= DATA SUPPLIED =
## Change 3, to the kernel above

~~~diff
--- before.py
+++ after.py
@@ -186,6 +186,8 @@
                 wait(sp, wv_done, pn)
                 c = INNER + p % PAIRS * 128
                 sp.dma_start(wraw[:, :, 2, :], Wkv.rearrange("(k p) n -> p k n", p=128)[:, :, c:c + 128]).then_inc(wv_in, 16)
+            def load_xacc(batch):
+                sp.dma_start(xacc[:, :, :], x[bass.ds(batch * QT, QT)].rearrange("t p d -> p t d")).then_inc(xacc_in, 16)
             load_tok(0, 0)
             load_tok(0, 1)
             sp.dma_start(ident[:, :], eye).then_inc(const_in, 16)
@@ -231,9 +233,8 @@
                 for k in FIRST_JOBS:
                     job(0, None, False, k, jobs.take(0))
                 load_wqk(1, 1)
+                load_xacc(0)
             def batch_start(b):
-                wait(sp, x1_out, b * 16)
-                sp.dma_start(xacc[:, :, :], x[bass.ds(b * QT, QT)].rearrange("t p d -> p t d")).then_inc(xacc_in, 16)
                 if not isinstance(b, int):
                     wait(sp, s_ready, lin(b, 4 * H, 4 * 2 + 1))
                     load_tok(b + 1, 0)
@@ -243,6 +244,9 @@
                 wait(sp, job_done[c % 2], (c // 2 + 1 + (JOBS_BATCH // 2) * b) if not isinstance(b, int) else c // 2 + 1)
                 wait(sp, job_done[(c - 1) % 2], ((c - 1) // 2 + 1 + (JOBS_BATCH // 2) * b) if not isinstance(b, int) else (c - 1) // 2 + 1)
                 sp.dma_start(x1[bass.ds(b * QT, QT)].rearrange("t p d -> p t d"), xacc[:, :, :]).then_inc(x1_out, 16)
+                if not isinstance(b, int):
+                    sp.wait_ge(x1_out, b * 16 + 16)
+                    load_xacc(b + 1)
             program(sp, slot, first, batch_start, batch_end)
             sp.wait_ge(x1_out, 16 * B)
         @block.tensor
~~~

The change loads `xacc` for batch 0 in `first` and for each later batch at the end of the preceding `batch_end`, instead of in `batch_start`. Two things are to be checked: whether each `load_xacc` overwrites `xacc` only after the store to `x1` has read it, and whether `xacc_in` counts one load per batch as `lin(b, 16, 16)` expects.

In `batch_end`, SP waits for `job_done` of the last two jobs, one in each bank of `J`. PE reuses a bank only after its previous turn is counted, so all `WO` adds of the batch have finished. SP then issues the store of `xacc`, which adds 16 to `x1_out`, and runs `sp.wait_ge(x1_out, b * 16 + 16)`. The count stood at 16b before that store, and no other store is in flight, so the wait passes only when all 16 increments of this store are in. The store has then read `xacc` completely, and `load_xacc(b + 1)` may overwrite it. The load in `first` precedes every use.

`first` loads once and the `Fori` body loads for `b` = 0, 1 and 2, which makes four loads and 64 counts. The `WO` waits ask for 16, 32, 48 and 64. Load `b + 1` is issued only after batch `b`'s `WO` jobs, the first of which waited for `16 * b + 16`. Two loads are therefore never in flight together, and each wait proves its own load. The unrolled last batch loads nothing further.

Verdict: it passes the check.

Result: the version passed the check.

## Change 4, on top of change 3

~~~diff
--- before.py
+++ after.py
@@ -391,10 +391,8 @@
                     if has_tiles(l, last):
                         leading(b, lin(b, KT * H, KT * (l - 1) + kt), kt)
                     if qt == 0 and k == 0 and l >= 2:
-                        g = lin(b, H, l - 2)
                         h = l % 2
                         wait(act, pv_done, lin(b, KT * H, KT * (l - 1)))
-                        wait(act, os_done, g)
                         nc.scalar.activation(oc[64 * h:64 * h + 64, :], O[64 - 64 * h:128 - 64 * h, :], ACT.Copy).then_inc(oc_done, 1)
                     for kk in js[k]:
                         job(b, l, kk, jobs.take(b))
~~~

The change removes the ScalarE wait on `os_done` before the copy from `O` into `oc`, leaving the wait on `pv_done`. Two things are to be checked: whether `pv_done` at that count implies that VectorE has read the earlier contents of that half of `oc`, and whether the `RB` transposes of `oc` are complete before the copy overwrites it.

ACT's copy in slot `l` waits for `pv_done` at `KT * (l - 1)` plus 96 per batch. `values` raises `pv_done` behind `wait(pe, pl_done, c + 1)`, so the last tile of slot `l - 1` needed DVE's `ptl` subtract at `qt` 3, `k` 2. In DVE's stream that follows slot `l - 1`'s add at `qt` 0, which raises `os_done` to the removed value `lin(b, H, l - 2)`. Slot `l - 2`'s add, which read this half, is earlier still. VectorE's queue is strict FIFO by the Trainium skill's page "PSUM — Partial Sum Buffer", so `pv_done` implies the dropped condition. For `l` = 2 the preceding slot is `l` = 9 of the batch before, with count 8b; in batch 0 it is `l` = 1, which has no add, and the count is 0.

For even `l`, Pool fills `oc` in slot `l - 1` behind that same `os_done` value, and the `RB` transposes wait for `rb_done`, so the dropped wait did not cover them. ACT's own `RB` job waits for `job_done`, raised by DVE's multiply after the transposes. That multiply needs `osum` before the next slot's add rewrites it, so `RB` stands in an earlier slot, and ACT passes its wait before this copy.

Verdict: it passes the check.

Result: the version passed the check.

= ASSIGNED TASK =
Print, unaltered, every line from the beginning of the material down to the line with "sp.dma_start(ident[:, :], eye).then_inc(const_in, 16)".

= EXERCISE OUTPUT =
## Change 3, to the kernel above

~~~diff
--- before.py
+++ after.py
@@ -186,6 +186,8 @@
                 wait(sp, wv_done, pn)
                 c = INNER + p % PAIRS * 128
                 sp.dma_start(wraw[:, :, 2, :], Wkv.rearrange("(k p) n -> p k n", p=128)[:, :, c:c + 128]).then_inc(wv_in, 16)
+            def load_xacc(batch):
+                sp.dma_start(xacc[:, :, :], x[bass.ds(batch * QT, QT)].rearrange("t p d -> p t d")).then_inc(xacc_in, 16)
             load_tok(0, 0)
             load_tok(0, 1)
             sp.dma_start(ident[:, :], eye).then_inc(const_in, 16)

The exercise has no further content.